------ RECORDS TO PROCESS
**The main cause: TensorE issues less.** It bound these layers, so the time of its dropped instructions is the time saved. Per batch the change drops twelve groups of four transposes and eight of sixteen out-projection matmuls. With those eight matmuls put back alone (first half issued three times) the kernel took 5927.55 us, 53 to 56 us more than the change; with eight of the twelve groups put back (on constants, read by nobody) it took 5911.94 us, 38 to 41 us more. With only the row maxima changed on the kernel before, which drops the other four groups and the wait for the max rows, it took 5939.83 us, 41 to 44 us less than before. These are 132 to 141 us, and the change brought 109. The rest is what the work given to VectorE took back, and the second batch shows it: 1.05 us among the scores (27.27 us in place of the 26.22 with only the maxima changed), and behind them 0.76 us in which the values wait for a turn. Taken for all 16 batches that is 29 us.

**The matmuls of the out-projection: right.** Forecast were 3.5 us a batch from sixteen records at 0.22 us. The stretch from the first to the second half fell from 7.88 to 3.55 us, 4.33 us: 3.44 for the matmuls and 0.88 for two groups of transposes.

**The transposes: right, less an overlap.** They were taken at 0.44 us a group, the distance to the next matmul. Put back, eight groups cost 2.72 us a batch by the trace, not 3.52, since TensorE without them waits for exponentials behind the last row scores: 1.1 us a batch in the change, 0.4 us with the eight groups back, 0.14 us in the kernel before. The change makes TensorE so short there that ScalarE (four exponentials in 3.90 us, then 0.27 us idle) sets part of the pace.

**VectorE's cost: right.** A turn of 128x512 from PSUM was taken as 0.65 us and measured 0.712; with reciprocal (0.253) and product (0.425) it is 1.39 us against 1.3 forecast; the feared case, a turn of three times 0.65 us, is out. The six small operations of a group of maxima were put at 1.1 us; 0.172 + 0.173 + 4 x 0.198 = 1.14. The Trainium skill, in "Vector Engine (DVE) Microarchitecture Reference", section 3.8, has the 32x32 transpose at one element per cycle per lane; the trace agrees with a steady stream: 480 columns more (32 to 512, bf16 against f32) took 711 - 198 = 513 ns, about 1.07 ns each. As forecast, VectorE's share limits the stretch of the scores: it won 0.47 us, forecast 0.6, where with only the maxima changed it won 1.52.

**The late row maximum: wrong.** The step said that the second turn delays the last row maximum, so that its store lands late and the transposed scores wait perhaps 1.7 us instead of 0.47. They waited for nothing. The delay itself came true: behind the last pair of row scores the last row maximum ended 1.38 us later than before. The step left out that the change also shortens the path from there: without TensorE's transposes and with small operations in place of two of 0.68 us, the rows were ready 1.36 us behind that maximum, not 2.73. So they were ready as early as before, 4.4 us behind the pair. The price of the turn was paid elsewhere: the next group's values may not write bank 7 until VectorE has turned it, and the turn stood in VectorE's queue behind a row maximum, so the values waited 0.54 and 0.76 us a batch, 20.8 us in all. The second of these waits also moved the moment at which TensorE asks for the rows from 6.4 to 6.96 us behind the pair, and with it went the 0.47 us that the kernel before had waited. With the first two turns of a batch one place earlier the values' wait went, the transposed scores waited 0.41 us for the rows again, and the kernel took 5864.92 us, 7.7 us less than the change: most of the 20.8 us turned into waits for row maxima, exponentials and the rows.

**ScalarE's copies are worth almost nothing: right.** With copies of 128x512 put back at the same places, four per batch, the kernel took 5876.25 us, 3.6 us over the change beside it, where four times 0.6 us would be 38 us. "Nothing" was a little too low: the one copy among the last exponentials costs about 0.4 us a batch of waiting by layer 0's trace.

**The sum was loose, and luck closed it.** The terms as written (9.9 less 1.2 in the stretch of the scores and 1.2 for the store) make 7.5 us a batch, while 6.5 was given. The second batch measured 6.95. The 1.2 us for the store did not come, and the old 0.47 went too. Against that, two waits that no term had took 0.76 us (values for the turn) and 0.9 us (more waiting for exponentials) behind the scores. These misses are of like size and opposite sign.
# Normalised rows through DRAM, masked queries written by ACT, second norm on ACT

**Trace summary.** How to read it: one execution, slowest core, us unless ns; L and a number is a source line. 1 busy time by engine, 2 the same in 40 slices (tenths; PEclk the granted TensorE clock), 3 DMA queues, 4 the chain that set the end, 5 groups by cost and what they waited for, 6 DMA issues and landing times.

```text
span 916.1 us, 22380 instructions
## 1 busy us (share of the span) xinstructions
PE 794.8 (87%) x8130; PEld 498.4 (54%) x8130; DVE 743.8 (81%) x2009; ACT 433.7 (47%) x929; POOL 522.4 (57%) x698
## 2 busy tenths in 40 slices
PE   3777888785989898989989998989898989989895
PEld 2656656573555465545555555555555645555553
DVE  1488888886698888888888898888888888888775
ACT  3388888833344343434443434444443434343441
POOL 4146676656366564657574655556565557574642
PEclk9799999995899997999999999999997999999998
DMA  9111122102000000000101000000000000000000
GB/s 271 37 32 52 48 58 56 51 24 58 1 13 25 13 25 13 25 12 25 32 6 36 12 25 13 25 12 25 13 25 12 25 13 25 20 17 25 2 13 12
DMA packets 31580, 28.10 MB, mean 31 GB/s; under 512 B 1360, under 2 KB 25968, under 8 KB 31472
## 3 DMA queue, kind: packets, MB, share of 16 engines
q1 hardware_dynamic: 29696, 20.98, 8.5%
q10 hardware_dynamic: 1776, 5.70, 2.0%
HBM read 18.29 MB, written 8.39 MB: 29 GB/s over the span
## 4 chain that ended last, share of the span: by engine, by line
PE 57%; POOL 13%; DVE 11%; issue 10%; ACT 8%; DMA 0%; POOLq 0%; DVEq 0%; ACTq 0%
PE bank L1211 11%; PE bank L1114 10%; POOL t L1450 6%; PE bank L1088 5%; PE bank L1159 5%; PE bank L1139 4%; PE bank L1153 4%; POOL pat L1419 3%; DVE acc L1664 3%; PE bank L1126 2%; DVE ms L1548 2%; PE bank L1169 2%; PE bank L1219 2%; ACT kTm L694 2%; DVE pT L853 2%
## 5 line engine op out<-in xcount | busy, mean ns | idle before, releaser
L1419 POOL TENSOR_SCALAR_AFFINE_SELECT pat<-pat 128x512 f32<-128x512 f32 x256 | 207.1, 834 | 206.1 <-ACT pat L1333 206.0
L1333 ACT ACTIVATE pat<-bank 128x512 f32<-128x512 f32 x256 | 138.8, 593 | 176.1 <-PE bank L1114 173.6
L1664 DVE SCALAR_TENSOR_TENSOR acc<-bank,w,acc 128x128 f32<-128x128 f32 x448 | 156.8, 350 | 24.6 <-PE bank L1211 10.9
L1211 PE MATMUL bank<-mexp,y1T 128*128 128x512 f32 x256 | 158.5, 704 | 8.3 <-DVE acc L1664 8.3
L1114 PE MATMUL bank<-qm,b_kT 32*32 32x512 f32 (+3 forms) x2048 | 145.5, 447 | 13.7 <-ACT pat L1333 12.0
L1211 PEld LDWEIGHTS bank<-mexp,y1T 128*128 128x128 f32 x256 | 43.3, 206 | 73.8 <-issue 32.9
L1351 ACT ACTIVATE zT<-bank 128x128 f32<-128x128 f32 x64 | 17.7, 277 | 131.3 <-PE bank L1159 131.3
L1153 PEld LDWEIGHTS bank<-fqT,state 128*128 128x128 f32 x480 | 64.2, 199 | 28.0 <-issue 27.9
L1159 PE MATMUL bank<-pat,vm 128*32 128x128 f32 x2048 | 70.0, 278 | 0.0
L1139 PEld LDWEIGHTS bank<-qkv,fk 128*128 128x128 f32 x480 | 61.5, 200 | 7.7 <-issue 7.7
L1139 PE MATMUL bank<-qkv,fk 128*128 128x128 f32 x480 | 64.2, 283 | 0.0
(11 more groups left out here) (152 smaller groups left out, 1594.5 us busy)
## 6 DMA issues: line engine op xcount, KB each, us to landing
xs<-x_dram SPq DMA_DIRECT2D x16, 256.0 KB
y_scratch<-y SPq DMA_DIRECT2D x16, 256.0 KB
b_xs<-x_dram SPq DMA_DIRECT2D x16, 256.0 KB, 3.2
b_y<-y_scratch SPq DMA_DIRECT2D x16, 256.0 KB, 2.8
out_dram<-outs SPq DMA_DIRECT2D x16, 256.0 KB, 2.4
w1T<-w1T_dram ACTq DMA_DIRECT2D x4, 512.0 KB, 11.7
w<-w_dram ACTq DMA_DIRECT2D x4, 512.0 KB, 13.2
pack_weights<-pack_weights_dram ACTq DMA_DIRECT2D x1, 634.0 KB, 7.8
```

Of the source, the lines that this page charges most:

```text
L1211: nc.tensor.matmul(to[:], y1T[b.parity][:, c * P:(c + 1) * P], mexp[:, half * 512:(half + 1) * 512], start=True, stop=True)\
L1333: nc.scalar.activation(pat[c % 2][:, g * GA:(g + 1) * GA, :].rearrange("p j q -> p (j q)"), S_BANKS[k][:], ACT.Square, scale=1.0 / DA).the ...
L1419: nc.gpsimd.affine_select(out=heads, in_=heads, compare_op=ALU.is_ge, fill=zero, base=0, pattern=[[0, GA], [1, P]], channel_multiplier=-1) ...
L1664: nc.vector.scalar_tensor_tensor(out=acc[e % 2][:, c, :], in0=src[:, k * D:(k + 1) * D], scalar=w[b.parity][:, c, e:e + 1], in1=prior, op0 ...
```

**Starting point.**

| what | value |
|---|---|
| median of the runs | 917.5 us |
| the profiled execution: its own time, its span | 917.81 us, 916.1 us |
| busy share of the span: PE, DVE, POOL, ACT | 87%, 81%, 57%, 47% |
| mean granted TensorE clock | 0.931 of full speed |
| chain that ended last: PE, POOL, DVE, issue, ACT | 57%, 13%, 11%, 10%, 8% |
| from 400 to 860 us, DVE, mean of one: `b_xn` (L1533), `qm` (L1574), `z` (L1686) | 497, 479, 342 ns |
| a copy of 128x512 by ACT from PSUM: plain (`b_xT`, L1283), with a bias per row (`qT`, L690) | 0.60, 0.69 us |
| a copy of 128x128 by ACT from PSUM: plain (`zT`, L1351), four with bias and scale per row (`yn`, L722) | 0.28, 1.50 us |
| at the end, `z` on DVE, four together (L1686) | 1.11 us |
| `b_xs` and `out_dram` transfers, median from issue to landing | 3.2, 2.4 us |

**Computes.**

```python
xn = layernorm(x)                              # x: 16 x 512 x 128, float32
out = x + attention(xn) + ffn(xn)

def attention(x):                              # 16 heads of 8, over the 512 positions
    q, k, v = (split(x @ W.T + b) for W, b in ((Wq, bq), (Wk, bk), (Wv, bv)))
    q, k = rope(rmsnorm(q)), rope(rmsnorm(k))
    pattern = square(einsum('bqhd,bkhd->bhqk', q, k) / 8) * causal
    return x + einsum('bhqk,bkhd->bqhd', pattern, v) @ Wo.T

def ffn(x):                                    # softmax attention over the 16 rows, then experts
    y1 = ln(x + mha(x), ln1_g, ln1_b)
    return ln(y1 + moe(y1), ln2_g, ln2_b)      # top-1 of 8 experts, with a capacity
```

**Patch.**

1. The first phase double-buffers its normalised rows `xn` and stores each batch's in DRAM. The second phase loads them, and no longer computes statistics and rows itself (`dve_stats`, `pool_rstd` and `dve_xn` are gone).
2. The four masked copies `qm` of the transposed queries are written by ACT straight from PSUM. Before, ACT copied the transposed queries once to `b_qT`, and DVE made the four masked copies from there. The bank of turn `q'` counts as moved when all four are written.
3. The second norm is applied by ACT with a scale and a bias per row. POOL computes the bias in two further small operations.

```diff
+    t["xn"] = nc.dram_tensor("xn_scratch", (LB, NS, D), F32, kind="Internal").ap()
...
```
------------
WORK INSTRUCTIONS: Lines with "pattern" in the records above: copy every one of them.

WRITTEN RESPONSE:
L1419: nc.gpsimd.affine_select(out=heads, in_=heads, compare_op=ALU.is_ge, fill=zero, base=0, pattern=[[0, GA], [1, P]], channel_multiplier=-1) ...
    pattern = square(einsum('bqhd,bkhd->bhqk', q, k) / 8) * causal
    return x + einsum('bhqk,bkhd->bqhd', pattern, v) @ Wo.T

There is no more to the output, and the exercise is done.